Jagex Limited, doing business as Jagex Games Studio (commonly referred to as Jagex), is a British video game developer and publisher based at the St John's Innovation Centre in Cambridge, England. It is best known for RuneScape, the world's largest free-to-play massively multiplayer online role-playing game. The company's name comes from its original slogan, "Java Gaming Experts". In addition to RuneScape, Jagex has released multiple casual games on its FunOrb portal, as well as other titles. By 2015, the studio held over 480 employees. In June 2016, Jagex were acquired by Chinese company Hongtou, which in turn was acquired by another Chinese company, Zhongji Holding, in September 2016.

After initially creating the Jagex name and logo for their projects, brothers and computer programmers Andrew Gower and Paul Gower began trading under the Jagex name in 1999, describing Jagex Software as a "small software company based in England who specialise in producing top-quality Java-games for webpages." That same year they began work on the MMORPG RuneScape, which was released in January 2001. In December 2001, Andrew Gower, Paul Gower, and Constant Tedder launched Jagex in its current incarnation, with Tedder as its CEO. Jagex formally acquired the Jagex name from Andrew Gower in 2001.

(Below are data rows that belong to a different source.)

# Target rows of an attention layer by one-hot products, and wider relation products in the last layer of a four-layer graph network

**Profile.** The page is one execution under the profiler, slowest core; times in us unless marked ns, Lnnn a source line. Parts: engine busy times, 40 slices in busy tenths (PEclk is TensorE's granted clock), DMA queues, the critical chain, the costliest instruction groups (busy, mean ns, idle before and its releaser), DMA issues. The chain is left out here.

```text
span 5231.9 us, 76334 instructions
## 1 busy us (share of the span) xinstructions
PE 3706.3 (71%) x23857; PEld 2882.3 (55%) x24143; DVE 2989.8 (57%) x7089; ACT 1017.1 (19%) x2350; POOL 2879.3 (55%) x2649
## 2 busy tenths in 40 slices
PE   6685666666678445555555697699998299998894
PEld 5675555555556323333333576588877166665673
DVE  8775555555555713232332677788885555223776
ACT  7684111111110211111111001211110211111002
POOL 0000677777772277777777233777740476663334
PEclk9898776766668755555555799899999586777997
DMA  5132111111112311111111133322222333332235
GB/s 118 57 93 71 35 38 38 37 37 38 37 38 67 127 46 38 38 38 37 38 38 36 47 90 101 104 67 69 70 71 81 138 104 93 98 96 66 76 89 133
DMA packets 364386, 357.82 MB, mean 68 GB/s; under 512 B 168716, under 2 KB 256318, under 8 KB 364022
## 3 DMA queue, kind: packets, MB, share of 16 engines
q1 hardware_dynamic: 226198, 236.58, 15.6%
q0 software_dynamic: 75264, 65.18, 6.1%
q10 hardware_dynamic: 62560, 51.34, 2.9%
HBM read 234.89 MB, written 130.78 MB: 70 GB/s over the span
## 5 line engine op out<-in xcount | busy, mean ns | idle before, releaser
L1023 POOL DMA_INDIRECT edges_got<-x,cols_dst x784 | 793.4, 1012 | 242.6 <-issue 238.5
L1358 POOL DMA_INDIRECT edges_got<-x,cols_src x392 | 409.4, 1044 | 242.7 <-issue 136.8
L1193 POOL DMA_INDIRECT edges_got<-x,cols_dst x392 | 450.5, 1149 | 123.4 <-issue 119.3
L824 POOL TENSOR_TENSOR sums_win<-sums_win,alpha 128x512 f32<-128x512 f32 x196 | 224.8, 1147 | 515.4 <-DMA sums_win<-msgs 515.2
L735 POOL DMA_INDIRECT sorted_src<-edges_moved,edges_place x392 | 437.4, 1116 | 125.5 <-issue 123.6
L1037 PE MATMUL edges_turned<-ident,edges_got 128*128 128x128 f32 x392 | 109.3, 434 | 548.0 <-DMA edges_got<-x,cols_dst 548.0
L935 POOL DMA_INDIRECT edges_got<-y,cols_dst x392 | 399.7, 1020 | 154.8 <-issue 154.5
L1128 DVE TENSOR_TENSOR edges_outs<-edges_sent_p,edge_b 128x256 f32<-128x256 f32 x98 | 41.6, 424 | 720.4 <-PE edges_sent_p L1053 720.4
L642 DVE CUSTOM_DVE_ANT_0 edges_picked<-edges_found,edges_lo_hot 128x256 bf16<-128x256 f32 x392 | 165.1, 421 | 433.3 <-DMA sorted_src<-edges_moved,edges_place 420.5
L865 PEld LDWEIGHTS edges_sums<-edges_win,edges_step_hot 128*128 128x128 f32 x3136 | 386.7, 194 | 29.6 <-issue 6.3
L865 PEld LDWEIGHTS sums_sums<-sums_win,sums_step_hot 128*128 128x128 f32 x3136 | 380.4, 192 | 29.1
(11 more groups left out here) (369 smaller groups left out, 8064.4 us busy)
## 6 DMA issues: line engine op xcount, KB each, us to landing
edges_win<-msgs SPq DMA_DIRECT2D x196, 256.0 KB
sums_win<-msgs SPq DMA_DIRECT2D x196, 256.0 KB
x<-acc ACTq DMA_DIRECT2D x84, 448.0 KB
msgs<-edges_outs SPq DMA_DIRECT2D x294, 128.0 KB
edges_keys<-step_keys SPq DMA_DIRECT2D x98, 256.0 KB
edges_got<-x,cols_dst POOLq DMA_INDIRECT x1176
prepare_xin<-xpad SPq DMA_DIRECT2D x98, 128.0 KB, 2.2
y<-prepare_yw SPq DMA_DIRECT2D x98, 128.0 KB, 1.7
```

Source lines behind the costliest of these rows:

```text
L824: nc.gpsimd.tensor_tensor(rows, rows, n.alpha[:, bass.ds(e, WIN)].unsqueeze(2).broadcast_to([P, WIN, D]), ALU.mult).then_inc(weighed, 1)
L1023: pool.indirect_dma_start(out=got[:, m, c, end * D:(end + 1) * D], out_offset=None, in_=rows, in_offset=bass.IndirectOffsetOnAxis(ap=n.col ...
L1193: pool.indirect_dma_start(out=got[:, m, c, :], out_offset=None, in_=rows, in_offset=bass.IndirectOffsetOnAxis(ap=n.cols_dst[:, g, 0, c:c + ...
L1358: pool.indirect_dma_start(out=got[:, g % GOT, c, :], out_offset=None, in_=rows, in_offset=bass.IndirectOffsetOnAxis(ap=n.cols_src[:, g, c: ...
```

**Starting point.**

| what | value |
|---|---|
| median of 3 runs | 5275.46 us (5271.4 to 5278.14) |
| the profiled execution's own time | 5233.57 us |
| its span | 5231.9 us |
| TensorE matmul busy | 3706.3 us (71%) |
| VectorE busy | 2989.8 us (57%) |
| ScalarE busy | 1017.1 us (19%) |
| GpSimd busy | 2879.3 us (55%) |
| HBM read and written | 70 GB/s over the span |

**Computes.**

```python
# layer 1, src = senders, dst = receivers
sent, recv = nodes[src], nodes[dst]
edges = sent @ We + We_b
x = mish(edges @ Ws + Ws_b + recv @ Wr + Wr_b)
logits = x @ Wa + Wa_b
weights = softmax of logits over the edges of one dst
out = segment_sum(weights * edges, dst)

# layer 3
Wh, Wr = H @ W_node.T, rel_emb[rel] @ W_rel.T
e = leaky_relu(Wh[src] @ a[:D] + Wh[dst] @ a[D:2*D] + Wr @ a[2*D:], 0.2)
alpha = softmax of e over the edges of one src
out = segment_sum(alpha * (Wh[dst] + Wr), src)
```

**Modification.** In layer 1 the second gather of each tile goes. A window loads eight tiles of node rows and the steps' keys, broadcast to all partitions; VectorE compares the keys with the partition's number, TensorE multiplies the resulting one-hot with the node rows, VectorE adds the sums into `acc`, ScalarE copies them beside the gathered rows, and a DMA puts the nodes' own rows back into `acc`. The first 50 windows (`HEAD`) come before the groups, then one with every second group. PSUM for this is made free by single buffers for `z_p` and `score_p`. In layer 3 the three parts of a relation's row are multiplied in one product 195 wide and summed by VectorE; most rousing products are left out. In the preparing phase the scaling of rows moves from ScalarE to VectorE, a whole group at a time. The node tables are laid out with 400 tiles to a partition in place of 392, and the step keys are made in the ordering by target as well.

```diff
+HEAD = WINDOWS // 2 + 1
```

RuneScape grew dramatically; one year after its release over a million free accounts had been registered. The game was originally supported by advertisements, however, the Dot-com bubble meant that there were fewer advertisers willing or able to sign with Jagex. One of the first tasks of the new company was to create a paid version of the game with extra features, to support hosting costs and continued development. This was achieved on 27 February 2002 when the pay-to-play version of RuneScape was released. It gained 5,000 subscribers in the first week, making it one of the largest Java pay-to-play games in the world at the time.